→ **What you should do**: Among the entries below, take the line with "- A busy array" and the line with "### Which lines change?", and output them and every line between them exactly, with nothing else.

(Data extracted from a collection)
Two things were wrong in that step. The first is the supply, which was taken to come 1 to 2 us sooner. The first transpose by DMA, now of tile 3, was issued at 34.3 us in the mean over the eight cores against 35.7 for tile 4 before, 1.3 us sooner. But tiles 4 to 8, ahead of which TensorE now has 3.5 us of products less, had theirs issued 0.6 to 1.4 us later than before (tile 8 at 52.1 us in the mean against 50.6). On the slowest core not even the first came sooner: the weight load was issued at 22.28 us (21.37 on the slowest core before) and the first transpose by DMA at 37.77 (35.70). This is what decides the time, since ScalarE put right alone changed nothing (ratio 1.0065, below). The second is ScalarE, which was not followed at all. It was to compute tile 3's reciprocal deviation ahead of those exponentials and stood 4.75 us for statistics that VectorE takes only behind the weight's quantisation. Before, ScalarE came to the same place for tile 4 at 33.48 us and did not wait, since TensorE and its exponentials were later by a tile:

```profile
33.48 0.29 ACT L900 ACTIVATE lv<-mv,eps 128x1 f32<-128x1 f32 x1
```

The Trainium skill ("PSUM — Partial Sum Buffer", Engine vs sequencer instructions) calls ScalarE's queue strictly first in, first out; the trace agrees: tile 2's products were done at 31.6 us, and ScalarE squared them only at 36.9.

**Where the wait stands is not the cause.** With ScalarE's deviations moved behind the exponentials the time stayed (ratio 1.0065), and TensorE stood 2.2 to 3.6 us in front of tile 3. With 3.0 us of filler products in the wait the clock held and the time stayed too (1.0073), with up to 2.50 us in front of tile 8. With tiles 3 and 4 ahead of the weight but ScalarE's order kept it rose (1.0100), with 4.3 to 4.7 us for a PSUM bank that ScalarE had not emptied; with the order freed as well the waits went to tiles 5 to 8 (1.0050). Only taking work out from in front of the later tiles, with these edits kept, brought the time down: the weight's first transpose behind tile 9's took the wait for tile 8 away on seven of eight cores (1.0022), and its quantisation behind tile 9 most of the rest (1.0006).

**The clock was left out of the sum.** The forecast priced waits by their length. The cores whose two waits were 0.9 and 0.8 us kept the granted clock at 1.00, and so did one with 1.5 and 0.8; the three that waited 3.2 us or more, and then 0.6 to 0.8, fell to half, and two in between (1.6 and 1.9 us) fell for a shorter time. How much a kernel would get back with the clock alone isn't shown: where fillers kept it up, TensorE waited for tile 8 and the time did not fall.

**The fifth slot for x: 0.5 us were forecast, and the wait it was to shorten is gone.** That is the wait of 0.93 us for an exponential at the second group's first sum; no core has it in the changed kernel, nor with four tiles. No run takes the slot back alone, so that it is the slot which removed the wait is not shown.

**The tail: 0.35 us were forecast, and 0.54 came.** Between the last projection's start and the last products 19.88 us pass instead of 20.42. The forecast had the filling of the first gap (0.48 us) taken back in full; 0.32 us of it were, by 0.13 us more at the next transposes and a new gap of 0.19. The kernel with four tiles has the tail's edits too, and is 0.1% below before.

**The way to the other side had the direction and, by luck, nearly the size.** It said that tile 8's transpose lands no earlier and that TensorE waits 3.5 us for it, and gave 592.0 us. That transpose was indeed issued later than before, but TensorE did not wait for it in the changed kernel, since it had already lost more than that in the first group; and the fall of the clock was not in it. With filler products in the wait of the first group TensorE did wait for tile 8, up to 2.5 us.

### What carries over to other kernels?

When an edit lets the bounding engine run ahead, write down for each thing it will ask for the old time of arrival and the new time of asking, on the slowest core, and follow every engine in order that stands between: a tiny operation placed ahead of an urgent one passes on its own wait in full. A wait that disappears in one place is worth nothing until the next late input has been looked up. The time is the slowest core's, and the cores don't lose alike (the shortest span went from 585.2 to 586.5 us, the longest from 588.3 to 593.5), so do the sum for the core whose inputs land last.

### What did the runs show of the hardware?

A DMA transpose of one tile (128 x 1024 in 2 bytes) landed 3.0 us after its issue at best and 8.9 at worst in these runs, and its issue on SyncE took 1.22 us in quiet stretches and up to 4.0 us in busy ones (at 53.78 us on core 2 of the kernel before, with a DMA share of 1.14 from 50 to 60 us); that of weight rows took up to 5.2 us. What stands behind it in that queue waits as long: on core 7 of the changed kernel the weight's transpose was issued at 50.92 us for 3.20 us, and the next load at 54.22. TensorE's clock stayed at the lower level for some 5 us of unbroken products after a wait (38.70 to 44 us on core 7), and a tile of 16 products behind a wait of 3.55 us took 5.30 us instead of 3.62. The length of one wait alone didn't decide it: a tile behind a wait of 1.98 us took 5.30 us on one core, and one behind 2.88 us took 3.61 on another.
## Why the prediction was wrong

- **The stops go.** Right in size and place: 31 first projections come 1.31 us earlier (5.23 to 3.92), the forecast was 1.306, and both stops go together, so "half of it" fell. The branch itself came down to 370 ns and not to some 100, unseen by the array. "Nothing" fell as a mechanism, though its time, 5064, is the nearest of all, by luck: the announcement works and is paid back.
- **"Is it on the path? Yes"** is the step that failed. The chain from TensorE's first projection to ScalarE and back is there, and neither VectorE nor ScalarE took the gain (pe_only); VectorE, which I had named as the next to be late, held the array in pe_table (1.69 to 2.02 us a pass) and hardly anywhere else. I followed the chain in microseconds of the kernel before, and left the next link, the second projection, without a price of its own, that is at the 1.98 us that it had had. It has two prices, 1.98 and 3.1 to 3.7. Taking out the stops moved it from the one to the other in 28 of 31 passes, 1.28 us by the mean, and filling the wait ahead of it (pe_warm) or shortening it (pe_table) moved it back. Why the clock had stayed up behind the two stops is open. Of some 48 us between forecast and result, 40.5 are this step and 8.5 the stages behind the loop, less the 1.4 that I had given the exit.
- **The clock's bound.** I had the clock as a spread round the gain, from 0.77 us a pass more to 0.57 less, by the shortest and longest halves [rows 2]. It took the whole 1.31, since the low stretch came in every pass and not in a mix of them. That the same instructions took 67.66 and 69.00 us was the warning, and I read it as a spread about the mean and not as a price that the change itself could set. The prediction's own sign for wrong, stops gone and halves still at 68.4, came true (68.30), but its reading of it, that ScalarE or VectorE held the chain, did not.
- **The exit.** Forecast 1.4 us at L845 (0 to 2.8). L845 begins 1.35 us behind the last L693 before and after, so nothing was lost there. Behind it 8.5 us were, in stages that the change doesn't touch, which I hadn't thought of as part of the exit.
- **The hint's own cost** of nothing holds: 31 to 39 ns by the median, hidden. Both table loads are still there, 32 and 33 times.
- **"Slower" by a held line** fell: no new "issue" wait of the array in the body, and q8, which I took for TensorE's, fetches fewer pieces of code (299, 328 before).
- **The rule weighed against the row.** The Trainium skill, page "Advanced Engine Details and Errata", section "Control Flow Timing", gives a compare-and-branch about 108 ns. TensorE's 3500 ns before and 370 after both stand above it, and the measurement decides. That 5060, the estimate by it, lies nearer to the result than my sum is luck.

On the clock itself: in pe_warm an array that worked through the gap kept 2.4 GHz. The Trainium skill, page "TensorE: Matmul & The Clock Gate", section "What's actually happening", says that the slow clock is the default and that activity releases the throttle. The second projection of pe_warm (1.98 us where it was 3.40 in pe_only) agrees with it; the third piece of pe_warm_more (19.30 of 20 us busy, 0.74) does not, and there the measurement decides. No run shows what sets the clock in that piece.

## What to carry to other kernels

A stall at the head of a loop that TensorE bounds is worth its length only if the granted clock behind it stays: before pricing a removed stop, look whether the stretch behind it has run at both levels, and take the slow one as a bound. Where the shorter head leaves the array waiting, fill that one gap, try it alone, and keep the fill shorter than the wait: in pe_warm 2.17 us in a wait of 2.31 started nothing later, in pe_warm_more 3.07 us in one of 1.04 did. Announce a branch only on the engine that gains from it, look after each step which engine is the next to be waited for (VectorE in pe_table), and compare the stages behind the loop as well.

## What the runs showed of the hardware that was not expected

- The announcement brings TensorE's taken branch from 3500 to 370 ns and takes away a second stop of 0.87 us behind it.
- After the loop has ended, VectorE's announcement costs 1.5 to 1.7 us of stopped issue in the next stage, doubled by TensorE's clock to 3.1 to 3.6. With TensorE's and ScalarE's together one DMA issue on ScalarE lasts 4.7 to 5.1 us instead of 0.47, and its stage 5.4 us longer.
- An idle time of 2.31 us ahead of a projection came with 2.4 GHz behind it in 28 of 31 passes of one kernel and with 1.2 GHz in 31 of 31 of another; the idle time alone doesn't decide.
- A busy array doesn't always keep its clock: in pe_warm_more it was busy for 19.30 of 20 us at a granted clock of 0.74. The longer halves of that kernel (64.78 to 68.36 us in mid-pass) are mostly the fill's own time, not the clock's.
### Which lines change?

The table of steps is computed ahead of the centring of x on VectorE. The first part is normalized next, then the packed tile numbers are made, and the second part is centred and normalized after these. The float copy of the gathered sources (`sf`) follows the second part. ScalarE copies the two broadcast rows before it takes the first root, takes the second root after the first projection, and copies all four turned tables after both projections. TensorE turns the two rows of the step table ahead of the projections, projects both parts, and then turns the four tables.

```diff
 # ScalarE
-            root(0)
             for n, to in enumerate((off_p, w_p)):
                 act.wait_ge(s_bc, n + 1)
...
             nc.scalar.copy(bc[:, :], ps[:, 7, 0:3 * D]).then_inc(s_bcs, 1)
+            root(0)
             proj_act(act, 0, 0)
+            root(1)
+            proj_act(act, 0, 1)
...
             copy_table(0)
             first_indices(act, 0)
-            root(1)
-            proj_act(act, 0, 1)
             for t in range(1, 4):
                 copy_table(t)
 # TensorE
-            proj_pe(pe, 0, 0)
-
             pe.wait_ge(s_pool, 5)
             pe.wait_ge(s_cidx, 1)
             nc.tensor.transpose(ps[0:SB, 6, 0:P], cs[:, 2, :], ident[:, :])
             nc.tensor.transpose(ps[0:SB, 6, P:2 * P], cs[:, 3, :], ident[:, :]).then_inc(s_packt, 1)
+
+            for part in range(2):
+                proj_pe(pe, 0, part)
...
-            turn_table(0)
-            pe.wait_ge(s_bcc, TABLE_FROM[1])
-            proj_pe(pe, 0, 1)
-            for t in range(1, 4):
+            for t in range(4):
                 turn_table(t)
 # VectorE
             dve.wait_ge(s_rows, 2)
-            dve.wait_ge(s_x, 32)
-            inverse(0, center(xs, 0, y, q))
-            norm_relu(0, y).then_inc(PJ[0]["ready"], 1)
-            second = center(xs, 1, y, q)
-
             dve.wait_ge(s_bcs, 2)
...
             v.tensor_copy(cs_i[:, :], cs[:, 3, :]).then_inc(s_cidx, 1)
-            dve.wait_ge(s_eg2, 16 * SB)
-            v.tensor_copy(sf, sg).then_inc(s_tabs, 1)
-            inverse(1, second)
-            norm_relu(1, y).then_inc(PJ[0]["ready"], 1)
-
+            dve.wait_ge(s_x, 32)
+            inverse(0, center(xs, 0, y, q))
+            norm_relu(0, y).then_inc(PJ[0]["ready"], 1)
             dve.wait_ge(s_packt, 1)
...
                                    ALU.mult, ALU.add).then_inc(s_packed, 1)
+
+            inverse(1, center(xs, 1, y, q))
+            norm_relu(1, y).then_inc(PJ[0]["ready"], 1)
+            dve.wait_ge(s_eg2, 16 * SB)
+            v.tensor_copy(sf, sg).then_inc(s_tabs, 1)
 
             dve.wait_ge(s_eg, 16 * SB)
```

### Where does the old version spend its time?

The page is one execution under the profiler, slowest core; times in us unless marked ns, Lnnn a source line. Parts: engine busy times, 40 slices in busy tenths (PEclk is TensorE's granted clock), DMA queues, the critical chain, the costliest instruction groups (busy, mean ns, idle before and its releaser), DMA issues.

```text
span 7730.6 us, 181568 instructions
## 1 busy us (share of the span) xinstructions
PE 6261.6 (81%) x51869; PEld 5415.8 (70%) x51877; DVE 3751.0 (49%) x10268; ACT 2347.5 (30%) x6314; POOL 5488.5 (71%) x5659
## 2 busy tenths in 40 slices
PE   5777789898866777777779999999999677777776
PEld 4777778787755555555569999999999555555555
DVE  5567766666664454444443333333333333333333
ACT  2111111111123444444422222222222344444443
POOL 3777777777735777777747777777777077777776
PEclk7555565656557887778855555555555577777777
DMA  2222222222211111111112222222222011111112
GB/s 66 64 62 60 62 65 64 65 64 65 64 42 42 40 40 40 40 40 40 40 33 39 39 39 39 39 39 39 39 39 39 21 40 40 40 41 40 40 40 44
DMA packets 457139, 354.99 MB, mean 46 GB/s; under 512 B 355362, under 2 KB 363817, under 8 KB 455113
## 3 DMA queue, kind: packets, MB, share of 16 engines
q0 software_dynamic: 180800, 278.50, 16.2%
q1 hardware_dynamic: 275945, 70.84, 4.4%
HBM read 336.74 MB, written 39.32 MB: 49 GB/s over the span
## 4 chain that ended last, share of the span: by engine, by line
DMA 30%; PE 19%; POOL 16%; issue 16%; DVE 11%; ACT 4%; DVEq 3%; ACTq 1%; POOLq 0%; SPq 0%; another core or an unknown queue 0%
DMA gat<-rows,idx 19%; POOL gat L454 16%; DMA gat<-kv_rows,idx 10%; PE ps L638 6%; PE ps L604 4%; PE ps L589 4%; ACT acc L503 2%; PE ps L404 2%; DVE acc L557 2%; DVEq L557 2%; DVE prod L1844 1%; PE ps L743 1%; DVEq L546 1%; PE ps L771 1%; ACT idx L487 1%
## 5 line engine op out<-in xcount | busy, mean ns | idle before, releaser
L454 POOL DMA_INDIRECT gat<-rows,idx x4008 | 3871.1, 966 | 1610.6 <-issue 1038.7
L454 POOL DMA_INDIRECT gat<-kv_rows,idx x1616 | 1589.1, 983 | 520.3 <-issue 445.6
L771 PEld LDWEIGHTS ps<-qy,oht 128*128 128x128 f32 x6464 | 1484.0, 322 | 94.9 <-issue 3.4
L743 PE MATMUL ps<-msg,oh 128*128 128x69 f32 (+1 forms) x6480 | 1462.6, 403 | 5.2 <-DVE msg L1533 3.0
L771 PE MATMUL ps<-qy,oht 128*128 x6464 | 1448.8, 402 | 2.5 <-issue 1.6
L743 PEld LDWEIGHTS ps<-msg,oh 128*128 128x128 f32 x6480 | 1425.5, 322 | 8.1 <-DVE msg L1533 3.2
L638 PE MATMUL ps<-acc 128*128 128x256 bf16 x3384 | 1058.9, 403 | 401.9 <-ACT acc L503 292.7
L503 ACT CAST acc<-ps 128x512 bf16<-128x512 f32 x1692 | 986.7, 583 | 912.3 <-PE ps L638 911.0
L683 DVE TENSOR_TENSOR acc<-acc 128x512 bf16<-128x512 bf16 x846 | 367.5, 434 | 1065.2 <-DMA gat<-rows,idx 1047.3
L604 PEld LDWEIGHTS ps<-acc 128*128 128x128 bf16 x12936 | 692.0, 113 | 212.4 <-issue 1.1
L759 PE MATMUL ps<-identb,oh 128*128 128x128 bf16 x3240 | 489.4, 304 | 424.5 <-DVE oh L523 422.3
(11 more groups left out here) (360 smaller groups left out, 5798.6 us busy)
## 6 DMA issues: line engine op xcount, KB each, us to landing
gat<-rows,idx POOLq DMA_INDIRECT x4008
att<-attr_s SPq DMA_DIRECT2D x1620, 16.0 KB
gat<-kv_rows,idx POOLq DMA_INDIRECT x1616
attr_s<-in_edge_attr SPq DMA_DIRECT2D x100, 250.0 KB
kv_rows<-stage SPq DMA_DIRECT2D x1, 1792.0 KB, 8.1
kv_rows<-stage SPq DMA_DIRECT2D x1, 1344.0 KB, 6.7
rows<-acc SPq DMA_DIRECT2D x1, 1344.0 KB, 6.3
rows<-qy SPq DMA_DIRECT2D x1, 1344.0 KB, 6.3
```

→ **Exercise output**:
- A busy array doesn't always keep its clock: in pe_warm_more it was busy for 19.30 of 20 us at a granted clock of 0.74. The longer halves of that kernel (64.78 to 68.36 us in mid-pass) are mostly the fill's own time, not the clock's.
### Which lines change?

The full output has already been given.